My first month back in the therapy gym was overloaded with referrals from visiting doctors who had heard that the OT would return and cases from B. that he felt were beyond his skill set. So between playing catch-up on patients who are deserving-of-intervention-early-but-were-born-in-Niger and trying to remove the inches-of-dust-that-have-piled-up-because-of-differences-in-the-definition-of-clean and unpacking our finally-have-put-the-suitcases-away life I'm finding a moment to write a blog post.
But, some things never change and I've resigned myself to two facts:
- I love burn patients. More than patients of other diagnostic categories. I'm partial and I've picked favorites. So there.
- My Hausa language capacity is so low that B. still considers my speech to be it's own dialect.
One of the first patients waiting for me when I started back to work was a young mom named H. who had been severely burned by the jealous other-wife. The incident happened over 10 months ago, and H. was sent to Galmi Hospital after spending the first crucial months in a government hospital about an hour away from us. While there she was treated for her open wounds, but no one spoke to her about the severe scars that were already forming.
H. laid in bed for days at a time, trying to stay in a comfortable position.
But as we say in the burn-care-world "the position of comfort is the position of contracture".
That means when burned body tissue begins to heal, the scars that form will do so in a pattern that restricts future function. And before the patient realizes that this is what is happening, it is already too late.

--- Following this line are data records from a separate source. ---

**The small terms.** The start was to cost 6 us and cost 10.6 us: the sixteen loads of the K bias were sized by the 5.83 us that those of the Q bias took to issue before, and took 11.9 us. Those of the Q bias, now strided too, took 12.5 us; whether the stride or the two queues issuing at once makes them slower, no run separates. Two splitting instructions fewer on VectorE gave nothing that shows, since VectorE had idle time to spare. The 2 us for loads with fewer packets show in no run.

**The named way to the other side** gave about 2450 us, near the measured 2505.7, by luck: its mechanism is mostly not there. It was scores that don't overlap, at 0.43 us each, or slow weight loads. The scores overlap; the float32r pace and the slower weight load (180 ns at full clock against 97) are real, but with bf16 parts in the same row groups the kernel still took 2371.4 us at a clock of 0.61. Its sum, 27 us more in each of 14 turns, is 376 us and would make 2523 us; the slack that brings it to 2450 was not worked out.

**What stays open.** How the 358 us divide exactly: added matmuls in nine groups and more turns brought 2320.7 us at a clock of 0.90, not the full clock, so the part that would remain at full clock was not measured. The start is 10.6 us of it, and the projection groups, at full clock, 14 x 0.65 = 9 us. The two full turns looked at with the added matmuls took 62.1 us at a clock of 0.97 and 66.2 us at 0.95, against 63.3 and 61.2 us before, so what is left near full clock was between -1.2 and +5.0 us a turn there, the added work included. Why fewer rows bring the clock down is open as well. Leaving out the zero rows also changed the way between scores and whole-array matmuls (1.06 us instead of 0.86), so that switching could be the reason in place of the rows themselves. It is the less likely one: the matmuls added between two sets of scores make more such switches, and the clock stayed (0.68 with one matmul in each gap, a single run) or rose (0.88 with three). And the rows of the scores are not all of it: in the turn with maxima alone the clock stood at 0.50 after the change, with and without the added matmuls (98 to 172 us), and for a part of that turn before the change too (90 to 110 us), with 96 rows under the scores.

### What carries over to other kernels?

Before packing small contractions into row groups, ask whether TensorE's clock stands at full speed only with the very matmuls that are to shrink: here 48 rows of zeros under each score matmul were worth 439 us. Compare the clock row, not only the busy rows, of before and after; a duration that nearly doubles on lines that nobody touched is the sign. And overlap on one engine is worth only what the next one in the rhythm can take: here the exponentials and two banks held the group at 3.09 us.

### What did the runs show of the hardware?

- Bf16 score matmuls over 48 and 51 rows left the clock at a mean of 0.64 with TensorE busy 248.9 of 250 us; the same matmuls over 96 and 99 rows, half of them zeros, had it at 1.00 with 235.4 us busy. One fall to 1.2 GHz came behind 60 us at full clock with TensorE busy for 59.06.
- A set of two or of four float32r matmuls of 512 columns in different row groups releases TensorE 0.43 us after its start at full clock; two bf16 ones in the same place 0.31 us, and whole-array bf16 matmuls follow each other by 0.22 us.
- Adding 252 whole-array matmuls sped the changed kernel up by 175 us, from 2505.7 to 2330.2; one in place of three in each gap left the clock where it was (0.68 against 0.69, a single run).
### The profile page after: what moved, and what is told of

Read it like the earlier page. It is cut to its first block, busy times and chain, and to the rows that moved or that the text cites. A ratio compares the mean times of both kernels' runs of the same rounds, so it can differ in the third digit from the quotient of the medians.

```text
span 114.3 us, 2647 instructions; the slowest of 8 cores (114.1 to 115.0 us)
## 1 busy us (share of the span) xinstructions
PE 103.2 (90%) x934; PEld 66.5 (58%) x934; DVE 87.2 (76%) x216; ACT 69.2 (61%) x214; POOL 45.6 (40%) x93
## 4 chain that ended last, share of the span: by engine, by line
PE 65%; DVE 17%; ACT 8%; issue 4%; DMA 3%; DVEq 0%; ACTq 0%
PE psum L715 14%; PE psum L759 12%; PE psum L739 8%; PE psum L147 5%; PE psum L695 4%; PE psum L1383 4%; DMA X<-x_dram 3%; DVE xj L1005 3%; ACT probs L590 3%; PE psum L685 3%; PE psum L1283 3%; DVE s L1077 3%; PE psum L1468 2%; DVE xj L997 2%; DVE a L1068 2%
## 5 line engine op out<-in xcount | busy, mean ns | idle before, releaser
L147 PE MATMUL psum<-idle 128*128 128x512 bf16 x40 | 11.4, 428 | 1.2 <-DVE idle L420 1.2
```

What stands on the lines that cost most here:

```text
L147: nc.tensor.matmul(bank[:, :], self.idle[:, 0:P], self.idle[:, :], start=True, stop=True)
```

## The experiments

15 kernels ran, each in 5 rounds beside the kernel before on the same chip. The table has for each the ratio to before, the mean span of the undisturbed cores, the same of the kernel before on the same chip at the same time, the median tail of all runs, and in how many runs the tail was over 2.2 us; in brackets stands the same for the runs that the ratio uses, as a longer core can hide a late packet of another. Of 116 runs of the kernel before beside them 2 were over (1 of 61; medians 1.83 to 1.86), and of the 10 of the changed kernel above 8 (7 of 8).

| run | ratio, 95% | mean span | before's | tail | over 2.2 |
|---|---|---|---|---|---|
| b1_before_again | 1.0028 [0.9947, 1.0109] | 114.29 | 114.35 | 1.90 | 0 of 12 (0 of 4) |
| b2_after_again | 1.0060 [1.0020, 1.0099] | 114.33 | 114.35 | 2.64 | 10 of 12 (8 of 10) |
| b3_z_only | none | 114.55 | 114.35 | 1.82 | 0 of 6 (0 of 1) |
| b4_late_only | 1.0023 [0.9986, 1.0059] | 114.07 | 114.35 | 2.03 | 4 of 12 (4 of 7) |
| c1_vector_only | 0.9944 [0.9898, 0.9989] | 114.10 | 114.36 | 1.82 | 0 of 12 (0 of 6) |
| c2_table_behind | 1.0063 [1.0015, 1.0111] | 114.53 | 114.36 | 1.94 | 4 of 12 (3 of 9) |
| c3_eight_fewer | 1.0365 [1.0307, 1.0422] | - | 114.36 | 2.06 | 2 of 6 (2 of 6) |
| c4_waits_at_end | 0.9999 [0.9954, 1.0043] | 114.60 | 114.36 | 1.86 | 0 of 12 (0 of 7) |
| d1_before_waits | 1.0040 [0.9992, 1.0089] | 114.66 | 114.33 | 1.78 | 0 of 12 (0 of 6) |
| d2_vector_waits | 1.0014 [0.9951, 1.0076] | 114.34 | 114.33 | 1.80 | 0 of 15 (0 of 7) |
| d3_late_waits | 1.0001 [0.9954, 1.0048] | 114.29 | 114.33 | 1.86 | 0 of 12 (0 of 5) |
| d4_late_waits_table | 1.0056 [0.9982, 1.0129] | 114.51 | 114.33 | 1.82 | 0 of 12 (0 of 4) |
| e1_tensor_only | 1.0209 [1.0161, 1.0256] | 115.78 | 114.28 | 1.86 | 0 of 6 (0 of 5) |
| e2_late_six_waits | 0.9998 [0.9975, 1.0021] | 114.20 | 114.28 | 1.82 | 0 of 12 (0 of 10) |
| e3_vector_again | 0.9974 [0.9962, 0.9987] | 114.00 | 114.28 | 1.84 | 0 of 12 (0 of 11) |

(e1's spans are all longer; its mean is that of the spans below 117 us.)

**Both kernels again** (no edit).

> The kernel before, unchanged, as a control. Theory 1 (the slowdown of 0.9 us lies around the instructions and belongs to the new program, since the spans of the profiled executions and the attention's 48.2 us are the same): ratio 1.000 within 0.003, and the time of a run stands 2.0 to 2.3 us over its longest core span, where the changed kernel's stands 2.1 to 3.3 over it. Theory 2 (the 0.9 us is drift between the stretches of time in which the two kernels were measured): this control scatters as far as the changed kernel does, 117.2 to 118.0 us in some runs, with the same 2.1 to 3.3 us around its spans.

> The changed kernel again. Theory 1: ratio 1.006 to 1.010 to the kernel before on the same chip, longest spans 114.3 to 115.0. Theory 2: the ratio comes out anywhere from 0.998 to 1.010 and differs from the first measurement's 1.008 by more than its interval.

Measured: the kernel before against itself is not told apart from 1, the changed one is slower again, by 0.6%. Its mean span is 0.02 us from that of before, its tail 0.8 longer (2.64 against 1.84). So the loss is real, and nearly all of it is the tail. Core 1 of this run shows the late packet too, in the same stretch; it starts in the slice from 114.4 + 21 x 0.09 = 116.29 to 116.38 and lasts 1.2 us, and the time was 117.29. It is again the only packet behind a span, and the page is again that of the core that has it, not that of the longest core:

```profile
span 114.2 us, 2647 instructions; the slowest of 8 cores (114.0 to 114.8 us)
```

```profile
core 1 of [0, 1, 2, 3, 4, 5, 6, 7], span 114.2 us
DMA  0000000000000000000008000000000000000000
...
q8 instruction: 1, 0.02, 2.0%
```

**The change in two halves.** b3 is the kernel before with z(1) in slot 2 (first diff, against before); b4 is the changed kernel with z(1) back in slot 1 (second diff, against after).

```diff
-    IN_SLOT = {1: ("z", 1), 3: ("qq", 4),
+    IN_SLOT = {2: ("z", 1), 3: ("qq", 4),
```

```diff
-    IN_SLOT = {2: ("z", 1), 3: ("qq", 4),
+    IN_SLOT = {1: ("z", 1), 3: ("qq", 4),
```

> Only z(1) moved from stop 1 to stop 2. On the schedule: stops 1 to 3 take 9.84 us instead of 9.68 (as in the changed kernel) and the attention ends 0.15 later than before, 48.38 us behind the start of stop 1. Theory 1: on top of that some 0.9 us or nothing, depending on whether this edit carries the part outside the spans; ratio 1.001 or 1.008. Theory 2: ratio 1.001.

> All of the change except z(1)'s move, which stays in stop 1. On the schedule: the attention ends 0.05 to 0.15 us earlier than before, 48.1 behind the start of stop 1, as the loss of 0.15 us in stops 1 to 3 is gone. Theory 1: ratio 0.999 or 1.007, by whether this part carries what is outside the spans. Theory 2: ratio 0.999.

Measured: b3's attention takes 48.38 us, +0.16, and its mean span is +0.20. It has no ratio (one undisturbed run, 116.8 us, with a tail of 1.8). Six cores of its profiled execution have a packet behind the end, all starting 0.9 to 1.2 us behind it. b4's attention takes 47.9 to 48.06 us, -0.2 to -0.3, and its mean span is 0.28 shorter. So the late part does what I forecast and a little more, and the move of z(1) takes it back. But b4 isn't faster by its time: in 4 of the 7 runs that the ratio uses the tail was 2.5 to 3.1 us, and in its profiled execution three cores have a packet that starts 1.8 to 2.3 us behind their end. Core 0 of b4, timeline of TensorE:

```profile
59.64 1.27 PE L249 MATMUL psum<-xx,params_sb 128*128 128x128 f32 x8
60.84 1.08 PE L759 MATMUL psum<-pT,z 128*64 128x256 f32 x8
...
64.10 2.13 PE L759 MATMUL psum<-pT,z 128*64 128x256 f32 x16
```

H. can no longer lift her head to a normal position nor turn her neck. She has lost nearly all the mobility of one of her shoulders. The corner of her mouth is being pulled down towards her chin, making it difficult for her to keep her lips closed.
But she is determined!
Despite the pain, H. comes to work with us every day. We've pulled a mask for her and modified some compression garments that she can wear to combat these scars.
But our therapeutic-relationship isn't only one-way. H. gives back as much as she receives.
Recently that has been in the form of translation services.
You see, for the past year while I've been gone, B. has been pulled back into nursing. He's been doing therapy too, but has been juggling several responsibilities at once. And this is still the case. So I've been mostly left to struggle through my communication with patients in my own. Which works about 50% of the time . . . okay, fine, 40% . . . well, maybe 30.
Most of the time when I ask my patient or his family a question, they stare blankly at me. When I change how I'm asking, I'm met again with more blankness. This goes on and on for a few more rounds until I begin miming a few actions I'd like my patient to try to perform and then we get somewhere.
But when H. is around doing her therapy, after about the third attempt, I'll hear a sweet voice from over in the corner and miraculously the patient I had been questioning understands!
H. is fluent in Hausa and Arabic. She claims that she speaks no French or English. Yet, she seems to understand everything that I say.
One day, B. returned to therapy gym as H. was explaining to another patient what I had been trying to say.
"Do you really understand what Deb. says?" he asked her in Hausa.
"Of course." she answered.
B. laughed. "No really, do you understand her or are you telling them what you think she says?"
H. smiled in reply, "I grew up with a sister that had a stutter! I learned to understand some very bad speech!"
As they say, the Lord works in mysterious ways!